┌─ RECORD EXCERPTS

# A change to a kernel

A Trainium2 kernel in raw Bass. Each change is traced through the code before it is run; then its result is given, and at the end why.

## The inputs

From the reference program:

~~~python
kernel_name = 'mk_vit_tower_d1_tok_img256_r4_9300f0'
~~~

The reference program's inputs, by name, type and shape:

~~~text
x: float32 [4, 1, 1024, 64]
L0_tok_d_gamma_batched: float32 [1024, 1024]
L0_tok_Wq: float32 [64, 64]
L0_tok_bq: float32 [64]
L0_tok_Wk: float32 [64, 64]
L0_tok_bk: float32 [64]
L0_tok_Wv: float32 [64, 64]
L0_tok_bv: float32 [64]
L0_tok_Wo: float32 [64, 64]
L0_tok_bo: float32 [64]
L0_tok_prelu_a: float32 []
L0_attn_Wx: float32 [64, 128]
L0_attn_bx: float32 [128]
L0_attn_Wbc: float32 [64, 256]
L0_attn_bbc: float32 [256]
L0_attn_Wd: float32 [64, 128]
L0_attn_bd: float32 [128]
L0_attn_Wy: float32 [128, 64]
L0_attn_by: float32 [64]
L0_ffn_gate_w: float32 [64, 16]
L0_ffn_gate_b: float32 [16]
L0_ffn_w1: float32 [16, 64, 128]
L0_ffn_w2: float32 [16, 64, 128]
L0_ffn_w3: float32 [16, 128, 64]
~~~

└─

PROBLEM DESCRIPTION:
Go through the listing above and work out how many lines contain the string "inputs". Reply with the number alone.

WORKED SOLUTION:
2